STORED DATA =>

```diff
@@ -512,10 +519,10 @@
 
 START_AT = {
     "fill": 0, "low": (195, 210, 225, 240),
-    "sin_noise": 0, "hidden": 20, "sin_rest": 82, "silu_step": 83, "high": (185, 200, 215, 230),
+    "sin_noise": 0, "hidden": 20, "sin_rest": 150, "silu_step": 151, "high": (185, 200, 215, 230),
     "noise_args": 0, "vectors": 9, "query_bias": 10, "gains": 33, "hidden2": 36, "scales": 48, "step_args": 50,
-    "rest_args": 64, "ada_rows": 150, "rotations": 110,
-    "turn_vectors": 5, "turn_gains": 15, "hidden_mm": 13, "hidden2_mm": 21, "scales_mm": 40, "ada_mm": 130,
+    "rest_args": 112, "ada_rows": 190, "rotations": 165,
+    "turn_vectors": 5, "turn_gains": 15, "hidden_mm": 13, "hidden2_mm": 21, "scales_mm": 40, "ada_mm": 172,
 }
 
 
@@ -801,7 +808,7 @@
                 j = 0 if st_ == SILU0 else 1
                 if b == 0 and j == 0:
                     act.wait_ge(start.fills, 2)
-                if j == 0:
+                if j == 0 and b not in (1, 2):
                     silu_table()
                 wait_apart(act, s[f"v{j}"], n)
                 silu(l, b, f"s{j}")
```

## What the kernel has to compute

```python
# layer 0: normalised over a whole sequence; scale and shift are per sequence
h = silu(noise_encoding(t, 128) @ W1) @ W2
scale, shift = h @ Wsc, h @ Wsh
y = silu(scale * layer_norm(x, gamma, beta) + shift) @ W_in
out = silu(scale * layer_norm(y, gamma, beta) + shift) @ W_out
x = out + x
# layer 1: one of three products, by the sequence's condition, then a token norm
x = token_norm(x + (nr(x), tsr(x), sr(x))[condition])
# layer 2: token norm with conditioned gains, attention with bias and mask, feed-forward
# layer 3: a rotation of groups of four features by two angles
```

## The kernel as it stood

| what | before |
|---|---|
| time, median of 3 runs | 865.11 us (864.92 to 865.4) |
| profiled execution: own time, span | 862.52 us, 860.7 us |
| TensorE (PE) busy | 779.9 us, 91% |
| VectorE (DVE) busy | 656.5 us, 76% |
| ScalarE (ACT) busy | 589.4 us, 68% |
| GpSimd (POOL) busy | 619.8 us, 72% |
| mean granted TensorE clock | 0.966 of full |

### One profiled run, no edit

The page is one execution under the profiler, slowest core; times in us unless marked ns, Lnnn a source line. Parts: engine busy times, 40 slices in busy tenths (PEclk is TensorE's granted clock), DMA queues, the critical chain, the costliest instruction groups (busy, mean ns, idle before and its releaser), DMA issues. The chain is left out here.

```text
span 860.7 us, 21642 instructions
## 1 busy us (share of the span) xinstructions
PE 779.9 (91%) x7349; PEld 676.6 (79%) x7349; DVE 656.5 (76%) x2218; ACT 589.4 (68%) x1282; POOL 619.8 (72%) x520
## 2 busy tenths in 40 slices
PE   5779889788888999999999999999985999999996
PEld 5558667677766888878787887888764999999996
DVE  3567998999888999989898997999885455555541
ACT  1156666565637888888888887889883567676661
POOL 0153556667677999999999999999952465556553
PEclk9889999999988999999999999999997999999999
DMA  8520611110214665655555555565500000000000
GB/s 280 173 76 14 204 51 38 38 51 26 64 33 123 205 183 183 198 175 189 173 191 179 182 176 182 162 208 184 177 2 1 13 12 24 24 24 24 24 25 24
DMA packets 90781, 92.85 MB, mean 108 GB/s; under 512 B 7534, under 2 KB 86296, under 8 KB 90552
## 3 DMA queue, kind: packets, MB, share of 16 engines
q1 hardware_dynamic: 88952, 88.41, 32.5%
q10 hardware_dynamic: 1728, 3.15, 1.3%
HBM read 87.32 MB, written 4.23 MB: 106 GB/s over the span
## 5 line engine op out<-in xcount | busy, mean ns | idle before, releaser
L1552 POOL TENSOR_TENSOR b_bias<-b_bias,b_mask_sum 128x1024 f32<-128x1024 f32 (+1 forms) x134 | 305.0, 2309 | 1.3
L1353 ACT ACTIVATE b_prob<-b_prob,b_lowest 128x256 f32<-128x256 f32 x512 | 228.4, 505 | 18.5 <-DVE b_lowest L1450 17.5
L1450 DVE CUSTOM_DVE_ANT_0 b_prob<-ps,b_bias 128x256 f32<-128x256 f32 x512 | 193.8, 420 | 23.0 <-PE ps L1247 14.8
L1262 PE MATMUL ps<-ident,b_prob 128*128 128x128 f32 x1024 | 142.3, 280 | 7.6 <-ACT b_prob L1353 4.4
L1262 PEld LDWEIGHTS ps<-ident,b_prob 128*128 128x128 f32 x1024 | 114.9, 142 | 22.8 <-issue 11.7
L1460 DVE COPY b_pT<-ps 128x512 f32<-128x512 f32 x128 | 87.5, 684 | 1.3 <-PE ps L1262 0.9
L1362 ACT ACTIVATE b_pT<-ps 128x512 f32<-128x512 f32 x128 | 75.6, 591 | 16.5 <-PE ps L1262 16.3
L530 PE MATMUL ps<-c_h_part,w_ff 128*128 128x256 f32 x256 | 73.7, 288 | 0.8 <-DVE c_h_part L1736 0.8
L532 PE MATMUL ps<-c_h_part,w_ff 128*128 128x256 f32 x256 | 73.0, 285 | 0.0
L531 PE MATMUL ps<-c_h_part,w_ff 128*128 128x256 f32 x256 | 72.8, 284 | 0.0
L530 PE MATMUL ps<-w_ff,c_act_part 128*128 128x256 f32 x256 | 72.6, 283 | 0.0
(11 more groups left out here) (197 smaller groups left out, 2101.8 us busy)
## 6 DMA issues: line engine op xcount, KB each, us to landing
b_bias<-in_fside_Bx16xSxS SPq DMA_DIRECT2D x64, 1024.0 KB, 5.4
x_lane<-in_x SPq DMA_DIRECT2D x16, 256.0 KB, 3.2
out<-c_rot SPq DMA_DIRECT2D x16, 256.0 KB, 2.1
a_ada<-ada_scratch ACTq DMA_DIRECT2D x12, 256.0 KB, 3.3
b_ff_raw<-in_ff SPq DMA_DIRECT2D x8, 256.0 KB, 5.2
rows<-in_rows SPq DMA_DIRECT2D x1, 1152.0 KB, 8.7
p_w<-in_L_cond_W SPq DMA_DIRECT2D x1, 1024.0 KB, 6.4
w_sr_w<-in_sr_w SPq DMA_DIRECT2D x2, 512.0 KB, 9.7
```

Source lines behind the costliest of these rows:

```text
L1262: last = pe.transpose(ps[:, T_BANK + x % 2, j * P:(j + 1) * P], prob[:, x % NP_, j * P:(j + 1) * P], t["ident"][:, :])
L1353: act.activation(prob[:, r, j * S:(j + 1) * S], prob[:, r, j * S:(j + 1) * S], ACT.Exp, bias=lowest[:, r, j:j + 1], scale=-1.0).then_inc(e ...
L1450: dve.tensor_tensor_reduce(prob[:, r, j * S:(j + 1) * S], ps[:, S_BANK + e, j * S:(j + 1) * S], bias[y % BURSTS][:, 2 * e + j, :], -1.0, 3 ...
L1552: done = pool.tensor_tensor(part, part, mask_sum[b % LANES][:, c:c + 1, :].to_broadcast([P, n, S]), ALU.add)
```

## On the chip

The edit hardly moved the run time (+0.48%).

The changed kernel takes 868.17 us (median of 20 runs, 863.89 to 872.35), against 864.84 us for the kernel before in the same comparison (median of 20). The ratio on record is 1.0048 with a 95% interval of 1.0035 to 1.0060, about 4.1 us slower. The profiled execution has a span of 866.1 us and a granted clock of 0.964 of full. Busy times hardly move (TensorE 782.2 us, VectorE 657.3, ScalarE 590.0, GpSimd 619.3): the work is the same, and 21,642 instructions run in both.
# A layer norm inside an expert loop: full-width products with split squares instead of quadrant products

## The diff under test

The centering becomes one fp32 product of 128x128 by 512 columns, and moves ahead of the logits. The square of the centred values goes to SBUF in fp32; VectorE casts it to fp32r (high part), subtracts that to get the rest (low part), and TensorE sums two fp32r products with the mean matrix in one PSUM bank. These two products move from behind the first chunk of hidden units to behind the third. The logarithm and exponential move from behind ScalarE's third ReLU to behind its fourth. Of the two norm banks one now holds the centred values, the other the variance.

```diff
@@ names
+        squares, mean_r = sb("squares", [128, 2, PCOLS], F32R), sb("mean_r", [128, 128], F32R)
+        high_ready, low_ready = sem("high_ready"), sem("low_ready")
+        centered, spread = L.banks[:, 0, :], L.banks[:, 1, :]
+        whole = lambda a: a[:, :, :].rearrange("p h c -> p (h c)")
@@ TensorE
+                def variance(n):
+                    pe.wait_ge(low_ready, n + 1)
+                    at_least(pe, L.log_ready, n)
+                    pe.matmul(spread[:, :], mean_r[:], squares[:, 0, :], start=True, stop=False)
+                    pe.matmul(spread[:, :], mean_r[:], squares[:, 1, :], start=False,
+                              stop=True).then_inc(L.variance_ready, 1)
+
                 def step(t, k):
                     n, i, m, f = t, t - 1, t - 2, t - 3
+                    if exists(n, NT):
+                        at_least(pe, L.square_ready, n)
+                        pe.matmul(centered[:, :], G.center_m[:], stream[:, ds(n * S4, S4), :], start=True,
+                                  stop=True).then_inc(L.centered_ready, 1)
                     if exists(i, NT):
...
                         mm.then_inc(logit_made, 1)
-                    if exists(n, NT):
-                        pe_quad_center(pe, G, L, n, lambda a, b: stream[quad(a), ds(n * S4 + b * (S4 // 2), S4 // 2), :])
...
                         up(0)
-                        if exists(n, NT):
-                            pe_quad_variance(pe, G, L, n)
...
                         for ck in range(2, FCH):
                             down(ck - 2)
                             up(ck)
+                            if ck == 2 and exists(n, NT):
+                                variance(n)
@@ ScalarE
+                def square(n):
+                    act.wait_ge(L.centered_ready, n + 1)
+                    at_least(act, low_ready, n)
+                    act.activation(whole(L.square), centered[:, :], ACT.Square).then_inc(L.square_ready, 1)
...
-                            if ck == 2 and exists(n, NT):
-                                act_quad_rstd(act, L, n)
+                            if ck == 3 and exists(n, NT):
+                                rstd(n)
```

WHAT IS REQUIRED => For the word "stop", tally the lines of the listing that include it and give the number alone.

ANSWER TO THIS PROBLEM => 3